In early October, Coinbase released a new proposal for a crypto industry regulatory system, aiming to break free from the old system and establish a new regulatory body. Messari believes it aligns closely with their envisioned proposal, outlining:

  1. Regulating digital assets under independent guidelines.
  2. Assigning regulatory agencies to oversee digital asset markets.
  3. Protecting and authorizing digital asset holders.
  4. Promoting interoperability and pursuing fair competition.

However, Messari is quite pessimistic about the current situation, facing a stagnant Congress and a government hostile to the crypto market, indicating that the future of US cryptocurrency seems to be under the relentless legal attack of the SEC.

15. Land vs. Metaverse

Wyoming is going on a wild startup spree for crypto banks and DAO governance structures, with mayors of various states beginning to vie to become crypto hubs. Messari believes it's time to shift focus to virtual assets, urging everyone to fight for an open metaverse world and achieve victory in Washington to overcome regulation.

16. The Most Punk Thing: Fighting for Crypto Regulation

In the final point of this chapter, Messari quotes Punk6529's article "On America and crypto."
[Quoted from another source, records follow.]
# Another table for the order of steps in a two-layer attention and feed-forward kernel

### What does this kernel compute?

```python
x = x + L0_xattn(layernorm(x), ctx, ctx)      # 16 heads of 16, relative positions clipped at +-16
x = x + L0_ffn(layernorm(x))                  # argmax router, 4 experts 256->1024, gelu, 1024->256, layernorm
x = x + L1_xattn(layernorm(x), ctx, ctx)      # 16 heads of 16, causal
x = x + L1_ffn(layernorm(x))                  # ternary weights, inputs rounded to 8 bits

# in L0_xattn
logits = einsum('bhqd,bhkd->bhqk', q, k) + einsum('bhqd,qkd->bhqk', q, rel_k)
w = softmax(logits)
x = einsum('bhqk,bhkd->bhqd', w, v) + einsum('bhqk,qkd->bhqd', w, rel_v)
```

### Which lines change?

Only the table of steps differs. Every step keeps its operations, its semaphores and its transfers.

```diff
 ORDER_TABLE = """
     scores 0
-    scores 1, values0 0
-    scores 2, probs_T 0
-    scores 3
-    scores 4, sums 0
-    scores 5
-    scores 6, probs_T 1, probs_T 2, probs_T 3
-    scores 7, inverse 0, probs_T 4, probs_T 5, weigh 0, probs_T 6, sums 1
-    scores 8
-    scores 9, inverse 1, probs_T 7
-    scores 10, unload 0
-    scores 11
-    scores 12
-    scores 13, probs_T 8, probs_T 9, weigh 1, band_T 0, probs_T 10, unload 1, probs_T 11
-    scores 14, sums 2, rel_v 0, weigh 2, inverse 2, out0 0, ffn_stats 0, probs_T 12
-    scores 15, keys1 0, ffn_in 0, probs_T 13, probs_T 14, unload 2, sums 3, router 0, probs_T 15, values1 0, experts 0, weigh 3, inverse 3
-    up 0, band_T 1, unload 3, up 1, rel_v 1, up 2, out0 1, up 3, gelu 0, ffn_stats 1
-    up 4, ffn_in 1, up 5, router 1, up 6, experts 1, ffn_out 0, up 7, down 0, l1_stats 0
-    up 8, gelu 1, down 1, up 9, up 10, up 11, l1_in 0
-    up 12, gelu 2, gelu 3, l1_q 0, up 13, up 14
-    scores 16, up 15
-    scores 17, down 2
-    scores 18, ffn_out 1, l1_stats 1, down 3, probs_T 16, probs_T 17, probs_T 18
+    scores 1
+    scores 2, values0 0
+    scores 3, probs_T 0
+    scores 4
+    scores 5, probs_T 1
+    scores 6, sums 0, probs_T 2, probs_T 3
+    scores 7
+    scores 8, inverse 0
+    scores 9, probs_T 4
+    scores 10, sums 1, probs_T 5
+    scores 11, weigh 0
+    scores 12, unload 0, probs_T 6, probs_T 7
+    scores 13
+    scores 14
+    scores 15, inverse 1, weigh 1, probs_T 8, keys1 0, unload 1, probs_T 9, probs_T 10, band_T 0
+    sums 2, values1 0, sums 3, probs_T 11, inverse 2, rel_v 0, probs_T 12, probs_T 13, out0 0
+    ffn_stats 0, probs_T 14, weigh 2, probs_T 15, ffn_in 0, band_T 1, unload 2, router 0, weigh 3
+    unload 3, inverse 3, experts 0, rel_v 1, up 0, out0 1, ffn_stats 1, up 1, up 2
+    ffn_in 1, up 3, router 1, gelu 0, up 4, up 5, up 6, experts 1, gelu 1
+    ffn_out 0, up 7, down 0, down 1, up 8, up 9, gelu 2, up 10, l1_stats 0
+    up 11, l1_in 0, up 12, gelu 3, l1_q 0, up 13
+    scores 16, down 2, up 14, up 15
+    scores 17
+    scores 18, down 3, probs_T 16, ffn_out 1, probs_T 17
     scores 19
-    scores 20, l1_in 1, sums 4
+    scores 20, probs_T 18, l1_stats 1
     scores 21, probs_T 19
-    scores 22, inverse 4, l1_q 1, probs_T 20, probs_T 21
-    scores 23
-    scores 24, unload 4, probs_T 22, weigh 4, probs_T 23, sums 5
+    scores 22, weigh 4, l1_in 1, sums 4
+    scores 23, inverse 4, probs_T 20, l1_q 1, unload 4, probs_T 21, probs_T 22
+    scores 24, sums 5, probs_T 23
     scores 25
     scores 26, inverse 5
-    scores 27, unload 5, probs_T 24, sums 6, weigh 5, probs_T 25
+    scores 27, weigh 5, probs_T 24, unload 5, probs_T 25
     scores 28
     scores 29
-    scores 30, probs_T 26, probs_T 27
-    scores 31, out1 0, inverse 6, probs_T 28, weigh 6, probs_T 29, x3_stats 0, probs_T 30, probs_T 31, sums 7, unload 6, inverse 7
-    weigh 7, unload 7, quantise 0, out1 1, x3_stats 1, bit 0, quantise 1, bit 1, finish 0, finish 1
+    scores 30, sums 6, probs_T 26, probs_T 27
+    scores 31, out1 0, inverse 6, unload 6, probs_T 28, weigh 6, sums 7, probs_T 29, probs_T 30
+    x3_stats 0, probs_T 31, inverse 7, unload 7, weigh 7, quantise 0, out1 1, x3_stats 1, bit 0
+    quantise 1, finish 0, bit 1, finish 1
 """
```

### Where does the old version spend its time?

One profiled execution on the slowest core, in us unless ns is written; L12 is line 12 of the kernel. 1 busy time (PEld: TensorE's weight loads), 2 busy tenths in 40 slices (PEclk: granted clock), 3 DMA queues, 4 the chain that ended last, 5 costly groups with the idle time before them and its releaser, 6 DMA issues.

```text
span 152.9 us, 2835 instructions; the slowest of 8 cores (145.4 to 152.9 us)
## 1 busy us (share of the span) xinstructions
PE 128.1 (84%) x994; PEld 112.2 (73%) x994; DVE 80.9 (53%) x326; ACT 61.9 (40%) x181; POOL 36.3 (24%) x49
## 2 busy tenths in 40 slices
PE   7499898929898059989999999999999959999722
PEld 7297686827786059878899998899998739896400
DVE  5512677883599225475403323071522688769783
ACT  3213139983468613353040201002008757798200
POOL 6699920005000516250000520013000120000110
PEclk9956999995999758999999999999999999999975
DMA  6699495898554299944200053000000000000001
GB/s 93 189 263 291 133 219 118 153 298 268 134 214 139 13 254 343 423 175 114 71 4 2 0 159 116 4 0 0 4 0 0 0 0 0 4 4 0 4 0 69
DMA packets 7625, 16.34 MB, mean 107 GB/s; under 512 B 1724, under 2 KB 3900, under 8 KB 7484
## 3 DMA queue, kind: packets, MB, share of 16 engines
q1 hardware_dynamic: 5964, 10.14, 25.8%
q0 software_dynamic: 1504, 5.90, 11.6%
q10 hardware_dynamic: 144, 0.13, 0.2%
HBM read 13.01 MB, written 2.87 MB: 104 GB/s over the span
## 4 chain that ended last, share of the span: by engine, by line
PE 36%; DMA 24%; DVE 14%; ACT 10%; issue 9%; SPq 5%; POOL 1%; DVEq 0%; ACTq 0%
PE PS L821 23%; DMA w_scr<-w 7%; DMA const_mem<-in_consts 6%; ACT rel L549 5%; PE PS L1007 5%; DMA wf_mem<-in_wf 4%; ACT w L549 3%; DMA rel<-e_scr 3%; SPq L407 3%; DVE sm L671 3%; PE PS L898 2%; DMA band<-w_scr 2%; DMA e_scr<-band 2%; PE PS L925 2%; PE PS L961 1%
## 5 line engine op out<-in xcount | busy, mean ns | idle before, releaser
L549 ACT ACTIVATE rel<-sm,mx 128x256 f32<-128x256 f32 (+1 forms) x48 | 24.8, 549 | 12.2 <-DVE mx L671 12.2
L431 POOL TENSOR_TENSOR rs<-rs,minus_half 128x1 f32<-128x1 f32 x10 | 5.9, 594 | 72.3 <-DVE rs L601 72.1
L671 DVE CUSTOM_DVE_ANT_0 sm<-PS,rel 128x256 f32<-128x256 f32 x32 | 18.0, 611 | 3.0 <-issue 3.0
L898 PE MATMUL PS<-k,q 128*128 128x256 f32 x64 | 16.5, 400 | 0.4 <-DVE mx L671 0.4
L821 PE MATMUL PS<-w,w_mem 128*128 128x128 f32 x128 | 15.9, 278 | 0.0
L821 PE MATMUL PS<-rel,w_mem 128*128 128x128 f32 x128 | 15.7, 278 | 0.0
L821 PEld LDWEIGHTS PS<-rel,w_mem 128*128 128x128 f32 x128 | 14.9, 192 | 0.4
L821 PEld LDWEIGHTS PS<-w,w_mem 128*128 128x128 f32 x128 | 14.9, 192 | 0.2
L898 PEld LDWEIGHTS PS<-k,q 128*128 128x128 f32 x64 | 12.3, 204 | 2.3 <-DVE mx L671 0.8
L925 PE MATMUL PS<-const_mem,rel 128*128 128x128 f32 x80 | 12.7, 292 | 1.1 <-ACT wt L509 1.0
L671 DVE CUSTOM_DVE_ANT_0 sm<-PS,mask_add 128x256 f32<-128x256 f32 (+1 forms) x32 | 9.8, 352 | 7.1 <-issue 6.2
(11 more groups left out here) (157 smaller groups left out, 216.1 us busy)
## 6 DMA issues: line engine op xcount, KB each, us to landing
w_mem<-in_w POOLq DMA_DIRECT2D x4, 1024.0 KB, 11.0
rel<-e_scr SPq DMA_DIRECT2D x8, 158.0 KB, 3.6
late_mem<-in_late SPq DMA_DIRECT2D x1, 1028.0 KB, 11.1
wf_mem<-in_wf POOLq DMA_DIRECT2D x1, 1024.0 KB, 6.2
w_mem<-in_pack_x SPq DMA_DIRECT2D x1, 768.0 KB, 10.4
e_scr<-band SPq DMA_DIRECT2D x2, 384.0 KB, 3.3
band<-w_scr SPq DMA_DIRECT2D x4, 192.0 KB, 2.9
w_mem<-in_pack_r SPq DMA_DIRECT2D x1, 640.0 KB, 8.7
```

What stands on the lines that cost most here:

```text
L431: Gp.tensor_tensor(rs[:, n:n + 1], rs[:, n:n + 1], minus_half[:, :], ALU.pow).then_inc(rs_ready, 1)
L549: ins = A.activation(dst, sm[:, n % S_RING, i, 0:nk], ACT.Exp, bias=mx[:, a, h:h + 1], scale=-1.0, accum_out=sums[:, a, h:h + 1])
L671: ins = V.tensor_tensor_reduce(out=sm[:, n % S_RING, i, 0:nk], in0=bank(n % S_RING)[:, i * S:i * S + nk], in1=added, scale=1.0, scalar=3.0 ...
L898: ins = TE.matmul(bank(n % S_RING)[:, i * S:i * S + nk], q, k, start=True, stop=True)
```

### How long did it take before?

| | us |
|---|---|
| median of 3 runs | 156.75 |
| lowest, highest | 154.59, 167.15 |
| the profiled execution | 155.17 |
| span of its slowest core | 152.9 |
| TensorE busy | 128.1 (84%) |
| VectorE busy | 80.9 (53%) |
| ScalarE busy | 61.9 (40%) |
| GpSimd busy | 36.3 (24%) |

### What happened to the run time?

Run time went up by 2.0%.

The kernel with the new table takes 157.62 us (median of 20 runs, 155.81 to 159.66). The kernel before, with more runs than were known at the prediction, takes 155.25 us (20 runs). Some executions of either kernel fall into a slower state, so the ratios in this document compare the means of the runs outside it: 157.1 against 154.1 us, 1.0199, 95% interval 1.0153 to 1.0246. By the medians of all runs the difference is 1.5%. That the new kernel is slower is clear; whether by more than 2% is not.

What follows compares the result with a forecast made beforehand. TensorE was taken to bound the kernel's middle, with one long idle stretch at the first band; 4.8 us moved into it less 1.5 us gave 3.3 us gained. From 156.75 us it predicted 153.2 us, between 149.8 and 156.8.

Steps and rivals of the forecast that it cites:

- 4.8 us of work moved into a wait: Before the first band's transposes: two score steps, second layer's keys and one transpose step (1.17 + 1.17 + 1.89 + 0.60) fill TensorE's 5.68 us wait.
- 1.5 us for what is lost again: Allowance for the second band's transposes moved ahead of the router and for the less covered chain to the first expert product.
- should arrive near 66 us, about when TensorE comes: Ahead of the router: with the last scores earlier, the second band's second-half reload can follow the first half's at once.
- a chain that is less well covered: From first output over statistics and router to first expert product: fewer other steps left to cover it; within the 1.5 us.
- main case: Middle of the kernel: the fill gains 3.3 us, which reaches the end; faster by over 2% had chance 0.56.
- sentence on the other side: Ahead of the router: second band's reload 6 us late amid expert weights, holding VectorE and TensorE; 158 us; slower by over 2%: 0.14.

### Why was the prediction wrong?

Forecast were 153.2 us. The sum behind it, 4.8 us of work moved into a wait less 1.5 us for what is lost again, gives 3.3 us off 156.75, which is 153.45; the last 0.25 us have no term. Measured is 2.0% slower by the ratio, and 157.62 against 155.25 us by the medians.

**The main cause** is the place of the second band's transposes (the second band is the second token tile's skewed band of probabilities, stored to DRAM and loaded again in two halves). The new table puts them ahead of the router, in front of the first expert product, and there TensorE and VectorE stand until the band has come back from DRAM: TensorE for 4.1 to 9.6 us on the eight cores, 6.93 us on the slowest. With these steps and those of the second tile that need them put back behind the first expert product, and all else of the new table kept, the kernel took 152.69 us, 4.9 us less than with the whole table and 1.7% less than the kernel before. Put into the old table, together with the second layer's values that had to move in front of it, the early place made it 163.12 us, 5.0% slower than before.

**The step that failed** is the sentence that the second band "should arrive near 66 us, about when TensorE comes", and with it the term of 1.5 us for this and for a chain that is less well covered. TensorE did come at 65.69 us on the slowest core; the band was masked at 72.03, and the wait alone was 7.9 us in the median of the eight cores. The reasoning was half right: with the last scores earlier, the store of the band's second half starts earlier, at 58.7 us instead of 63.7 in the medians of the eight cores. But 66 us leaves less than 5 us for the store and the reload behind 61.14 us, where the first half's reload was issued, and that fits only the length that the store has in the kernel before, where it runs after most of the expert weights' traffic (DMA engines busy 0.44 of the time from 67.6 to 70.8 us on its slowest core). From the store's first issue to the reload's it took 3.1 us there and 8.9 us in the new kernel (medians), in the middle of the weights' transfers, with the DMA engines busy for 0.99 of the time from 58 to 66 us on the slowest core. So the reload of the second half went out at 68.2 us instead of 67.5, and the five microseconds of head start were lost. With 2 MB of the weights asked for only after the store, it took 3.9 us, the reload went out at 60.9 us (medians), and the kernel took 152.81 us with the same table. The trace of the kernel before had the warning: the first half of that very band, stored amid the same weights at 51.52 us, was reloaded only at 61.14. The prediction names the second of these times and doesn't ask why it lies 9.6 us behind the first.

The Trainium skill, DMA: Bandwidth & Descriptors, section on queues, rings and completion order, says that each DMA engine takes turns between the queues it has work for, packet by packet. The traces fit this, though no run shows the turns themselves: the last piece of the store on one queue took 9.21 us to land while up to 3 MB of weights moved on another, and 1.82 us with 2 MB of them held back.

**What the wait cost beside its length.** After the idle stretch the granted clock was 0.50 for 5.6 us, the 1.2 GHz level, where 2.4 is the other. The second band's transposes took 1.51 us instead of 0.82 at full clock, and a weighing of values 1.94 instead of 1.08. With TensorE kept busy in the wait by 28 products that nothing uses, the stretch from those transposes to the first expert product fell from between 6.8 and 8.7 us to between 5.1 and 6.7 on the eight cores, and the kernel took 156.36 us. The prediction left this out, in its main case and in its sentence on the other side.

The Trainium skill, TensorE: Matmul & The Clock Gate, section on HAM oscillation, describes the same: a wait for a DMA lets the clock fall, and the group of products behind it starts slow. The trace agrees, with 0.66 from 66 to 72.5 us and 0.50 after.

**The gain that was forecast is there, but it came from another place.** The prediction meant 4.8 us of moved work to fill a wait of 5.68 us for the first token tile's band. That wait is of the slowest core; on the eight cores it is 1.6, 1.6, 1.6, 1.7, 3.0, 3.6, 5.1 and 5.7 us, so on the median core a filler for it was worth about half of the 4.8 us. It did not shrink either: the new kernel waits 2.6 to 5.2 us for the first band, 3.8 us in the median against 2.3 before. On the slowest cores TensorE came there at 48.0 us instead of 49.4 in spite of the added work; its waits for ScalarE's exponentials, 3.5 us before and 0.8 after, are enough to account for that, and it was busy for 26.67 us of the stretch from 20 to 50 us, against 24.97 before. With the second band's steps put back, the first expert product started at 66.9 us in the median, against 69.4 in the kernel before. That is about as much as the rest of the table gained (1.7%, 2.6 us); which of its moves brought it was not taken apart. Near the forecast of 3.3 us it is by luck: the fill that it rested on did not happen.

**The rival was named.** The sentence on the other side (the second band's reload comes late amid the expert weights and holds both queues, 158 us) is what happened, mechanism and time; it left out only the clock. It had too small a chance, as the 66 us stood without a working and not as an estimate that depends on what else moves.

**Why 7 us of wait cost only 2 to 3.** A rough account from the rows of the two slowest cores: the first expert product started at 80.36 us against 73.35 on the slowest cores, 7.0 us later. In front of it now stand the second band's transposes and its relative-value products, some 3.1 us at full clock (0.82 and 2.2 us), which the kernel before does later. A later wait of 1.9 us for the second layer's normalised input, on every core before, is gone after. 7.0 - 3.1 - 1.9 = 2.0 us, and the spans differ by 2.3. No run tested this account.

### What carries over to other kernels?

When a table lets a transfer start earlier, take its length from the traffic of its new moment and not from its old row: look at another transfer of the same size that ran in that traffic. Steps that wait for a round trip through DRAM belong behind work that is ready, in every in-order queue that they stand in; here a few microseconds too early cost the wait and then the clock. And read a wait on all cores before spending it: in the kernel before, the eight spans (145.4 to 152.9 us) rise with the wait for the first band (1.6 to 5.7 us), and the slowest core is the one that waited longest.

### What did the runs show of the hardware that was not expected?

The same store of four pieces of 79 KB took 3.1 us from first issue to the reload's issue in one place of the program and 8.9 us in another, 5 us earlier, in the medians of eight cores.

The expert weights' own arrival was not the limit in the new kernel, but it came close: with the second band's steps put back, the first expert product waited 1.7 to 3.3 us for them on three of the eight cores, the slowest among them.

The article serves as a faith-based text on the US, highlighting the country's strengths including being the largest economy and financial market, the US dollar, a powerful military, tech startups, and the fundamental belief in freedom.

Punk6529 believes that the US will ultimately embrace open systems like blockchain, something competitors cannot achieve, and the US will be the first to adopt, with the EU following closely behind.